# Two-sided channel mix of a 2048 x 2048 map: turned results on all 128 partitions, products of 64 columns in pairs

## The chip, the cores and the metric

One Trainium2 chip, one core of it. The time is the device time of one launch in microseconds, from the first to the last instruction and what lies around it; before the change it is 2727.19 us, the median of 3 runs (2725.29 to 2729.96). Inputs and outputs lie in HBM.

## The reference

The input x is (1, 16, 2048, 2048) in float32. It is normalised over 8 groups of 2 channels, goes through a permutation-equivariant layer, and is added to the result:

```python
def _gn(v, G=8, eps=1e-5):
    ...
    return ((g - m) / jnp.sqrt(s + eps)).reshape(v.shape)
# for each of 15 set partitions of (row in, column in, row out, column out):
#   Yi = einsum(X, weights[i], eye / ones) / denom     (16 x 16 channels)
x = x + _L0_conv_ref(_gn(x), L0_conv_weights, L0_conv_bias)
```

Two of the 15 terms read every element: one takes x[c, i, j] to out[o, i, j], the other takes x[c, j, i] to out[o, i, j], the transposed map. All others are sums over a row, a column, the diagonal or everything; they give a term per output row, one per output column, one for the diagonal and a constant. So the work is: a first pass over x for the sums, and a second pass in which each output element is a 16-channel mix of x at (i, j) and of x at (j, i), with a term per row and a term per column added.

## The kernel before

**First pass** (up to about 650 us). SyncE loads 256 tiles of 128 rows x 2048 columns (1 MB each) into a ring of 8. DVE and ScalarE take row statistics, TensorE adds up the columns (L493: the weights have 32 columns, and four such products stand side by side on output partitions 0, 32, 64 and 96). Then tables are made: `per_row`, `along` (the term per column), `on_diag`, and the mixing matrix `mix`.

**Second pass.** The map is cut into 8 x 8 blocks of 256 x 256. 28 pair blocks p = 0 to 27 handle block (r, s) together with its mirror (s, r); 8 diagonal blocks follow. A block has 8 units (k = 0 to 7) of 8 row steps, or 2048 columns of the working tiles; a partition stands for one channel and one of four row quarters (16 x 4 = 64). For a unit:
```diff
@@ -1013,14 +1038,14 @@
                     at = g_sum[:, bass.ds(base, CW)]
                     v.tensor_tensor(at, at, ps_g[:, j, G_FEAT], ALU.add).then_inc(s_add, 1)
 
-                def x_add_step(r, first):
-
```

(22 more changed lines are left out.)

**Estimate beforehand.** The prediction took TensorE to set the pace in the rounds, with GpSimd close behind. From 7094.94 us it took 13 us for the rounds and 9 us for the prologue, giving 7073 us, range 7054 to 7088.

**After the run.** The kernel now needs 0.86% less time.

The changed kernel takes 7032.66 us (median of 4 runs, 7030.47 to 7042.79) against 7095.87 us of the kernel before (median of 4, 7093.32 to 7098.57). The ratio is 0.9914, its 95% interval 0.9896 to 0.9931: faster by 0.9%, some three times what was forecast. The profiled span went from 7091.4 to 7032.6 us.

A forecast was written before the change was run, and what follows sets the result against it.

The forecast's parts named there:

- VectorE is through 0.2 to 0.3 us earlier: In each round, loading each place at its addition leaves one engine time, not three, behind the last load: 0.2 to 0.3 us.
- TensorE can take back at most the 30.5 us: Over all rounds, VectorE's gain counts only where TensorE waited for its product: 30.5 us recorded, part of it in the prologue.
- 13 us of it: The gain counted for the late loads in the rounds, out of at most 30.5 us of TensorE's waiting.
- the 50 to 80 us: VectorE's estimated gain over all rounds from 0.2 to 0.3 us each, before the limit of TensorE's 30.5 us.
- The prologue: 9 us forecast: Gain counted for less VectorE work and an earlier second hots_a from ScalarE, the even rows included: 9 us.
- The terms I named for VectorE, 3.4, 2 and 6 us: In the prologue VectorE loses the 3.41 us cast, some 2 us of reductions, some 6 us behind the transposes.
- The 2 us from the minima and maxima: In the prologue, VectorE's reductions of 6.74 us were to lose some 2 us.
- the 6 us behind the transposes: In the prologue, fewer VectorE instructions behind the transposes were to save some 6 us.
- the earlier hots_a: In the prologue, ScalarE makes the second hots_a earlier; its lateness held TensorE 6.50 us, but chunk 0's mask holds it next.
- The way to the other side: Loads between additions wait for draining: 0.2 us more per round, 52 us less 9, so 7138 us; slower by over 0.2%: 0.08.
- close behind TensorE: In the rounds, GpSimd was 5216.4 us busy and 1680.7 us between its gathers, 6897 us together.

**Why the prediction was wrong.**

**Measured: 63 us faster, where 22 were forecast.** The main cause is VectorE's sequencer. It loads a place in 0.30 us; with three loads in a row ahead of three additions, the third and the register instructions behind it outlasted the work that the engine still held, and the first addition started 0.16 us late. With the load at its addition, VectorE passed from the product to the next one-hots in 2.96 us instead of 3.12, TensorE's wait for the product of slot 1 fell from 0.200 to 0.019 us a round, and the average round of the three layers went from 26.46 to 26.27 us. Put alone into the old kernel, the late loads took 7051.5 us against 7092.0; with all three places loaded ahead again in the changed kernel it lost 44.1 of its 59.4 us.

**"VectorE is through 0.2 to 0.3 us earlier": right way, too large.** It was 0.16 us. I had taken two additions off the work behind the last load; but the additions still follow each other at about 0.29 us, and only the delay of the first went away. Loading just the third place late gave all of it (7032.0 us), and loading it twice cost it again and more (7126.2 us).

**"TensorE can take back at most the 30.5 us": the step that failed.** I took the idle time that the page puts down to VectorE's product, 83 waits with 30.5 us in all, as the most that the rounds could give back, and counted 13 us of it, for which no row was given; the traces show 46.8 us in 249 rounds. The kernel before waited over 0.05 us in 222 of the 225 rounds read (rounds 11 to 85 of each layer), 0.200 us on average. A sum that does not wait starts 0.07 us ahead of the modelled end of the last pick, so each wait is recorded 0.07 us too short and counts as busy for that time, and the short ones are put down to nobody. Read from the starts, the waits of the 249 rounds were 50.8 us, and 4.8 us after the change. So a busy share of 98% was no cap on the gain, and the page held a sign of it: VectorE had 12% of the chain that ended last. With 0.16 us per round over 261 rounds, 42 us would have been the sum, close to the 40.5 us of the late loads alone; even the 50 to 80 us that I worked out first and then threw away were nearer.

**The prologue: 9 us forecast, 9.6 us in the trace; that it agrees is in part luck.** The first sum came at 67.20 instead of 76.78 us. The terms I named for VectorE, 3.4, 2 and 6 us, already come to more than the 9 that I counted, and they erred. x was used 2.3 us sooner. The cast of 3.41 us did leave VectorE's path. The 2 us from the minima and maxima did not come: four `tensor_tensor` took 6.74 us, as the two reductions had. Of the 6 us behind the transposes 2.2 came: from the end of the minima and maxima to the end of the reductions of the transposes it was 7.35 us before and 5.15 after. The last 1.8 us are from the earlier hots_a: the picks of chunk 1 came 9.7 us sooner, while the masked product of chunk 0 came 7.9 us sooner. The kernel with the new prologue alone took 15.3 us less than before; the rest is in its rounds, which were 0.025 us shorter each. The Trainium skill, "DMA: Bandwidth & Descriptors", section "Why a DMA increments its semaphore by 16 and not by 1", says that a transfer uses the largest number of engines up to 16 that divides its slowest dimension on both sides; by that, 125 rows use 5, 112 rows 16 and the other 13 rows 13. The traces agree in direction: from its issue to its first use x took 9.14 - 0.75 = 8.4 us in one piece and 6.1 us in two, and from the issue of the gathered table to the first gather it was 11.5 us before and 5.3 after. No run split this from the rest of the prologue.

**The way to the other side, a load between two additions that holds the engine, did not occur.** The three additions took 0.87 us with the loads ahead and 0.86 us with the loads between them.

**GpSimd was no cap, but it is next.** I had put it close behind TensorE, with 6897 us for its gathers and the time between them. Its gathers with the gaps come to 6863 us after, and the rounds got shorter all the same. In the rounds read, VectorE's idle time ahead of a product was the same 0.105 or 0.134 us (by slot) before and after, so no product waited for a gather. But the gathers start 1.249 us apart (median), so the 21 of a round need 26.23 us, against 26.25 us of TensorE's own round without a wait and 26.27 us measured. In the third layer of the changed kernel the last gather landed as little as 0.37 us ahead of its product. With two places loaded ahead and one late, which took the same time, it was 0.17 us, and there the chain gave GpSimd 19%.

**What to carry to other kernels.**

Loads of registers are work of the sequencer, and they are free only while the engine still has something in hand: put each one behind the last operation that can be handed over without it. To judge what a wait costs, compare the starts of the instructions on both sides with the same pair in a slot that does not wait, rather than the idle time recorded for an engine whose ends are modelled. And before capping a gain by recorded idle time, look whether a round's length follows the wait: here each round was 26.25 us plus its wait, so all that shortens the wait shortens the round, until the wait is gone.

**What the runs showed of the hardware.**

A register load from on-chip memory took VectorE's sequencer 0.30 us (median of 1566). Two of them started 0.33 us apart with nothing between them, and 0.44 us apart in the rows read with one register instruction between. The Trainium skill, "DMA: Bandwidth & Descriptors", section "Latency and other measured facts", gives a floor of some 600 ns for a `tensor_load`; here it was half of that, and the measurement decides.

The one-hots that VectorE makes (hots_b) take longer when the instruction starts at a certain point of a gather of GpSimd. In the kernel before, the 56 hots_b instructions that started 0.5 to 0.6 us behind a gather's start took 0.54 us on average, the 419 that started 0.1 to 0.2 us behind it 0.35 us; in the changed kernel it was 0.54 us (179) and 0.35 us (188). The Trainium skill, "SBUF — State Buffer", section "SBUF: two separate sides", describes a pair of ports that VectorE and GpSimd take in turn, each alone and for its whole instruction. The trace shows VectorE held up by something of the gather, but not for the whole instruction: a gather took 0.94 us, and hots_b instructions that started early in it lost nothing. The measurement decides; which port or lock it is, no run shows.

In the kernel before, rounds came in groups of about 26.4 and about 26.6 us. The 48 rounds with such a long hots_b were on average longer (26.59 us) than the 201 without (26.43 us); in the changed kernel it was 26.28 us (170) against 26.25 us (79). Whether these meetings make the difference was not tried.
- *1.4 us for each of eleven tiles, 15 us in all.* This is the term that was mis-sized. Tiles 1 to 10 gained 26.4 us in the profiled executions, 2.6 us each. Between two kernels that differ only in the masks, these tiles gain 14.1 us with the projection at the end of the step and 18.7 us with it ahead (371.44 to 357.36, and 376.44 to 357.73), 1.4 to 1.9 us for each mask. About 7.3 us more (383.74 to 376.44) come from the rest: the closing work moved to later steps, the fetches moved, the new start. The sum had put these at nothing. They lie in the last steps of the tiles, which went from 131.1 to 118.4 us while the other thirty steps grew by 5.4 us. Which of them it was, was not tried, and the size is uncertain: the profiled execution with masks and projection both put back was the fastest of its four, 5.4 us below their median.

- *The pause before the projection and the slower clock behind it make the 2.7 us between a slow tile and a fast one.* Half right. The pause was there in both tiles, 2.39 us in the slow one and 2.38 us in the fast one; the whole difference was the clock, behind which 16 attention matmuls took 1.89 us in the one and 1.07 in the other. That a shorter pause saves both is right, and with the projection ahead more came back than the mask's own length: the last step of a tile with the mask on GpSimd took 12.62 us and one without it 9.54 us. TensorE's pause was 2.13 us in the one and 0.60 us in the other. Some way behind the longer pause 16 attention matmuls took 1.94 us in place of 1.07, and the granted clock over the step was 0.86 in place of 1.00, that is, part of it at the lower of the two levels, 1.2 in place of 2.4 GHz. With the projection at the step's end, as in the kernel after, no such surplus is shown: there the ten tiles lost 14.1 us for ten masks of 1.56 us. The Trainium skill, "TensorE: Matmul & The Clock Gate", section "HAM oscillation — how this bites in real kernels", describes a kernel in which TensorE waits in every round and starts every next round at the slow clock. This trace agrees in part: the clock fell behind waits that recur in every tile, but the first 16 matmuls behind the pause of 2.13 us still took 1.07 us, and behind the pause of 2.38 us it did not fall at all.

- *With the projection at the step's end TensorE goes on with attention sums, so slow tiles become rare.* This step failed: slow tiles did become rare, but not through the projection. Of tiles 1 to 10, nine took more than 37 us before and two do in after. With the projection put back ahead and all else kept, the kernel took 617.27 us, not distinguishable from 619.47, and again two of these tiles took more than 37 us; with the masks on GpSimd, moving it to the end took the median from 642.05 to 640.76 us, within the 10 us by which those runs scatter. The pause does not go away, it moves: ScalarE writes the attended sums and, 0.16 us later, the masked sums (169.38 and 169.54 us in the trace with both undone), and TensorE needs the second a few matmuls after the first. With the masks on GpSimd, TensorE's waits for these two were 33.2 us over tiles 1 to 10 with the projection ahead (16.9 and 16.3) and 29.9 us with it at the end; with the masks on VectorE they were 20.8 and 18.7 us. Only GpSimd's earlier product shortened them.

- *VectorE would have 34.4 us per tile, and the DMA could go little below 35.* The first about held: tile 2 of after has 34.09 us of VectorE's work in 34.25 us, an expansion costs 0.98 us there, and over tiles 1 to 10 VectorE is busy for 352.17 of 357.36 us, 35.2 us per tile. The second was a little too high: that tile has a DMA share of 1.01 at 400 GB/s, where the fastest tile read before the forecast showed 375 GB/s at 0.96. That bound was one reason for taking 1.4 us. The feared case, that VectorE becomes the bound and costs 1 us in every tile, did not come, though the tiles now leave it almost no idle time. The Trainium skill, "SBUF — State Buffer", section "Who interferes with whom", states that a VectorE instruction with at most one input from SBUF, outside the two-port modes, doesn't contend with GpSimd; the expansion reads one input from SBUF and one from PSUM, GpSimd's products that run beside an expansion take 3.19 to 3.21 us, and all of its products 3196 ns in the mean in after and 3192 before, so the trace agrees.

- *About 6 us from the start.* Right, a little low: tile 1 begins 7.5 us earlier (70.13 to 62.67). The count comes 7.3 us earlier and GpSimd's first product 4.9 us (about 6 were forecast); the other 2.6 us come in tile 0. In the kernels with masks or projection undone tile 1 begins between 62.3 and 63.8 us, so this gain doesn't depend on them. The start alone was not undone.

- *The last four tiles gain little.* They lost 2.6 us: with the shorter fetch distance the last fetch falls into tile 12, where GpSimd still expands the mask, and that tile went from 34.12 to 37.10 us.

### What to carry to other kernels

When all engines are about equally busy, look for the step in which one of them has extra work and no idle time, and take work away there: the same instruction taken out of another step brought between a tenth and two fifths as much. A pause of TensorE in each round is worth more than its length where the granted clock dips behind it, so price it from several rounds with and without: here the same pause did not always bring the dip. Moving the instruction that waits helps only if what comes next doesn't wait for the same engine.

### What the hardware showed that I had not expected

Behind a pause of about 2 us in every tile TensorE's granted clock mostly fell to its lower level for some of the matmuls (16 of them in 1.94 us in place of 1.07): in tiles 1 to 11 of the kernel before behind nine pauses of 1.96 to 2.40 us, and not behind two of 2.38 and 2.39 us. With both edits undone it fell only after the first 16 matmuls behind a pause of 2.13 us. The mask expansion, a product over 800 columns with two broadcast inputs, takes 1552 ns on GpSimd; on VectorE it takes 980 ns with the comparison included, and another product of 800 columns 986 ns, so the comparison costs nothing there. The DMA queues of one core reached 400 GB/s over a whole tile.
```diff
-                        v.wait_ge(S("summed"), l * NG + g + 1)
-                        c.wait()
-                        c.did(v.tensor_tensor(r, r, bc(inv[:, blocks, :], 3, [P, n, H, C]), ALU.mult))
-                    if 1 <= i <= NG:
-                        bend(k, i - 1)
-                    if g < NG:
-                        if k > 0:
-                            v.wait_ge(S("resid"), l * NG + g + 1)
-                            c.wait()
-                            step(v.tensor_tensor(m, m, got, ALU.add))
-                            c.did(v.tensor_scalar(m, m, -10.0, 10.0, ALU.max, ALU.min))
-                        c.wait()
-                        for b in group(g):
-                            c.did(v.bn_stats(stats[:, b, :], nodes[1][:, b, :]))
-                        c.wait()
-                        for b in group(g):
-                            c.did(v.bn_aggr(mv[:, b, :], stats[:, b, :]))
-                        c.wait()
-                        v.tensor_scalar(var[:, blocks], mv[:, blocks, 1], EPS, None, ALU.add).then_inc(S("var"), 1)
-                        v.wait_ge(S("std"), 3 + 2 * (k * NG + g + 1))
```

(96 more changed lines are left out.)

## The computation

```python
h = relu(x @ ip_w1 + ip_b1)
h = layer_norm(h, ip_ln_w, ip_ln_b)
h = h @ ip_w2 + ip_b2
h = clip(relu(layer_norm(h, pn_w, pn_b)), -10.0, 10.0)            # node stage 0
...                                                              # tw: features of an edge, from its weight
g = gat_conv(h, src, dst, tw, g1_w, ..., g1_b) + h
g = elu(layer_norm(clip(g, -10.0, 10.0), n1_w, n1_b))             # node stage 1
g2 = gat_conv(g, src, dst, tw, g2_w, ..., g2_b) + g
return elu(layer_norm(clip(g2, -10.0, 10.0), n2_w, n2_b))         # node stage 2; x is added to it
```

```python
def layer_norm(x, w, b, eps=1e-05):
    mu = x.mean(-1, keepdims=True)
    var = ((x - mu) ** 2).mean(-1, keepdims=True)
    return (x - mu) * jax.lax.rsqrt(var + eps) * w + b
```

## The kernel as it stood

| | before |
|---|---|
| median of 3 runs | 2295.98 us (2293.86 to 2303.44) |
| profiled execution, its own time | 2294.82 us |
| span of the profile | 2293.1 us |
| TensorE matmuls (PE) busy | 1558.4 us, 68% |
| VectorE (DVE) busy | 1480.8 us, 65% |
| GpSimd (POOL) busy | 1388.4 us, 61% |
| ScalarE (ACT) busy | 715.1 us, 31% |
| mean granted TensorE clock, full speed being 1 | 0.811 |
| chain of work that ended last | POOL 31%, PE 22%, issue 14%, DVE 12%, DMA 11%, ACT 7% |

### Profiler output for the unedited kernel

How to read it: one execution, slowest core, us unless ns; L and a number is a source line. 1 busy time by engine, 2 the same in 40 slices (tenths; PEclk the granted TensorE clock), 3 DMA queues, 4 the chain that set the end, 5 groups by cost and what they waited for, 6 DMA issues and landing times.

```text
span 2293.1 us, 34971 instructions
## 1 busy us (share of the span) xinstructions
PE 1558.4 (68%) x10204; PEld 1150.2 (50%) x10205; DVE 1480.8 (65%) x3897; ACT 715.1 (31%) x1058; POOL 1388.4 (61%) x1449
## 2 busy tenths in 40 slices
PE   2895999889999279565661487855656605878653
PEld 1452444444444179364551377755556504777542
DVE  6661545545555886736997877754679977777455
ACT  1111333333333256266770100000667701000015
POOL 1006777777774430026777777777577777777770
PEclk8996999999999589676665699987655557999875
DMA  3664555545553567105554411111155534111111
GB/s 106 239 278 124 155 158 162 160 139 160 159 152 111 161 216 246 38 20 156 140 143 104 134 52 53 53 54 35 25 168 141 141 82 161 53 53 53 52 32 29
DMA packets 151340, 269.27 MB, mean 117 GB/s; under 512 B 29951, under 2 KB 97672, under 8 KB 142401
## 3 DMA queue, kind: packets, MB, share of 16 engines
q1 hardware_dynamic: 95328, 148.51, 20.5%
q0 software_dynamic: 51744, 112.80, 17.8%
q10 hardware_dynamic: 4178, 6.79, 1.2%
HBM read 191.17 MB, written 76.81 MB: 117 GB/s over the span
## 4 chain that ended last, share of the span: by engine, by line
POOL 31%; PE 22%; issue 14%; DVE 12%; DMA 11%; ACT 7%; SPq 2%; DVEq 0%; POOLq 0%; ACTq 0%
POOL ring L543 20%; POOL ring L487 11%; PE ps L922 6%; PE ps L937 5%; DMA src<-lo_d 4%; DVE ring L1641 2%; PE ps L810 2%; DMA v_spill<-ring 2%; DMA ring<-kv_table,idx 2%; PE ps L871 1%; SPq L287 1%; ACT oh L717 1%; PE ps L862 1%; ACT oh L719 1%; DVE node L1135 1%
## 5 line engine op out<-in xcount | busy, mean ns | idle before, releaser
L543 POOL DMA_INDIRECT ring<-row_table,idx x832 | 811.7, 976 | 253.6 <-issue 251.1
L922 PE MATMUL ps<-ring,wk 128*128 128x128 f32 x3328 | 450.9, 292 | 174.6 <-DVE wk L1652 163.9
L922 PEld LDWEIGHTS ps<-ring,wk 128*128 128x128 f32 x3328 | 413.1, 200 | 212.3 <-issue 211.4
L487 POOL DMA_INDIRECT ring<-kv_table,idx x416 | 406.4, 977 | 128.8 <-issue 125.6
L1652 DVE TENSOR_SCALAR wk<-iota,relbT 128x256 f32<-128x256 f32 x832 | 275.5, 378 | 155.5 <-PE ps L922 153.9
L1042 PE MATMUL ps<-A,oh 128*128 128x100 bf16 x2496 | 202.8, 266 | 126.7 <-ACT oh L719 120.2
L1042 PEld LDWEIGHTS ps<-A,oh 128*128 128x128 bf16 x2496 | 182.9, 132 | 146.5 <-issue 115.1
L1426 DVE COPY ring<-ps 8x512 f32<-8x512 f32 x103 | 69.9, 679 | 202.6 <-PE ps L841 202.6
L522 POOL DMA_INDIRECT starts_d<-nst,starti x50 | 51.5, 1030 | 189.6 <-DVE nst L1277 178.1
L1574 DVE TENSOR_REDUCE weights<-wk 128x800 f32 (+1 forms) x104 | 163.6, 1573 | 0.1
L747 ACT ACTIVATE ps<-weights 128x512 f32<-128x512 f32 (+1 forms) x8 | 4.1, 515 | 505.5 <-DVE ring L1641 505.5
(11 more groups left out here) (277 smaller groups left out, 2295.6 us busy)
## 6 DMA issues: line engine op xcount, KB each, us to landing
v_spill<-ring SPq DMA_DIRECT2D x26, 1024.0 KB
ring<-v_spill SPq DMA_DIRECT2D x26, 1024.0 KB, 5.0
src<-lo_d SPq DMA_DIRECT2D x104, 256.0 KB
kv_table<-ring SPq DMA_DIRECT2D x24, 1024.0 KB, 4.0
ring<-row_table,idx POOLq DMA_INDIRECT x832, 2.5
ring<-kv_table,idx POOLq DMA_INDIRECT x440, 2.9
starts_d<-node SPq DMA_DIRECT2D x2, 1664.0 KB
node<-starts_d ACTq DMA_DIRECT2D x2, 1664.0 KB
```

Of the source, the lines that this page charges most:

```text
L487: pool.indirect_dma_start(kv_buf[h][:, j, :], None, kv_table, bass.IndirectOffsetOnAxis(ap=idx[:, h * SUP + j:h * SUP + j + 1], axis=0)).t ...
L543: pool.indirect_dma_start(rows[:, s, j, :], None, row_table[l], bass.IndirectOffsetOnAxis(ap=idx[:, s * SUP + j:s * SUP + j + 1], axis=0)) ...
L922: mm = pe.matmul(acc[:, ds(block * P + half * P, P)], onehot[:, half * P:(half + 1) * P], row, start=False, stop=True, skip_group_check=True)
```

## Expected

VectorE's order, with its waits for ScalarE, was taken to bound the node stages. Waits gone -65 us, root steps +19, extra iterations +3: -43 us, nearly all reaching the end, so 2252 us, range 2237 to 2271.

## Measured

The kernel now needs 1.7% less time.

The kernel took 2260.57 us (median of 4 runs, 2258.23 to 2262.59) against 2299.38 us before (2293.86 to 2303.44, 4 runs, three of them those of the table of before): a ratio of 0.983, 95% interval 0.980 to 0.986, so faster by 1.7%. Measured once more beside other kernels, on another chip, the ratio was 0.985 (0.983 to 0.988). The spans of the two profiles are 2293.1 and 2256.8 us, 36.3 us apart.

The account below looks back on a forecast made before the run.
:::::
Reproduce verbatim the lines above, from the line with "- the earlier" through the line with "its 59.4 us.".

- the earlier hots_a: In the prologue, ScalarE makes the second hots_a earlier; its lateness held TensorE 6.50 us, but chunk 0's mask holds it next.
- The way to the other side: Loads between additions wait for draining: 0.2 us more per round, 52 us less 9, so 7138 us; slower by over 0.2%: 0.08.
- close behind TensorE: In the rounds, GpSimd was 5216.4 us busy and 1680.7 us between its gathers, 6897 us together.

**Why the prediction was wrong.**

**Measured: 63 us faster, where 22 were forecast.** The main cause is VectorE's sequencer. It loads a place in 0.30 us; with three loads in a row ahead of three additions, the third and the register instructions behind it outlasted the work that the engine still held, and the first addition started 0.16 us late. With the load at its addition, VectorE passed from the product to the next one-hots in 2.96 us instead of 3.12, TensorE's wait for the product of slot 1 fell from 0.200 to 0.019 us a round, and the average round of the three layers went from 26.46 to 26.27 us. Put alone into the old kernel, the late loads took 7051.5 us against 7092.0; with all three places loaded ahead again in the changed kernel it lost 44.1 of its 59.4 us.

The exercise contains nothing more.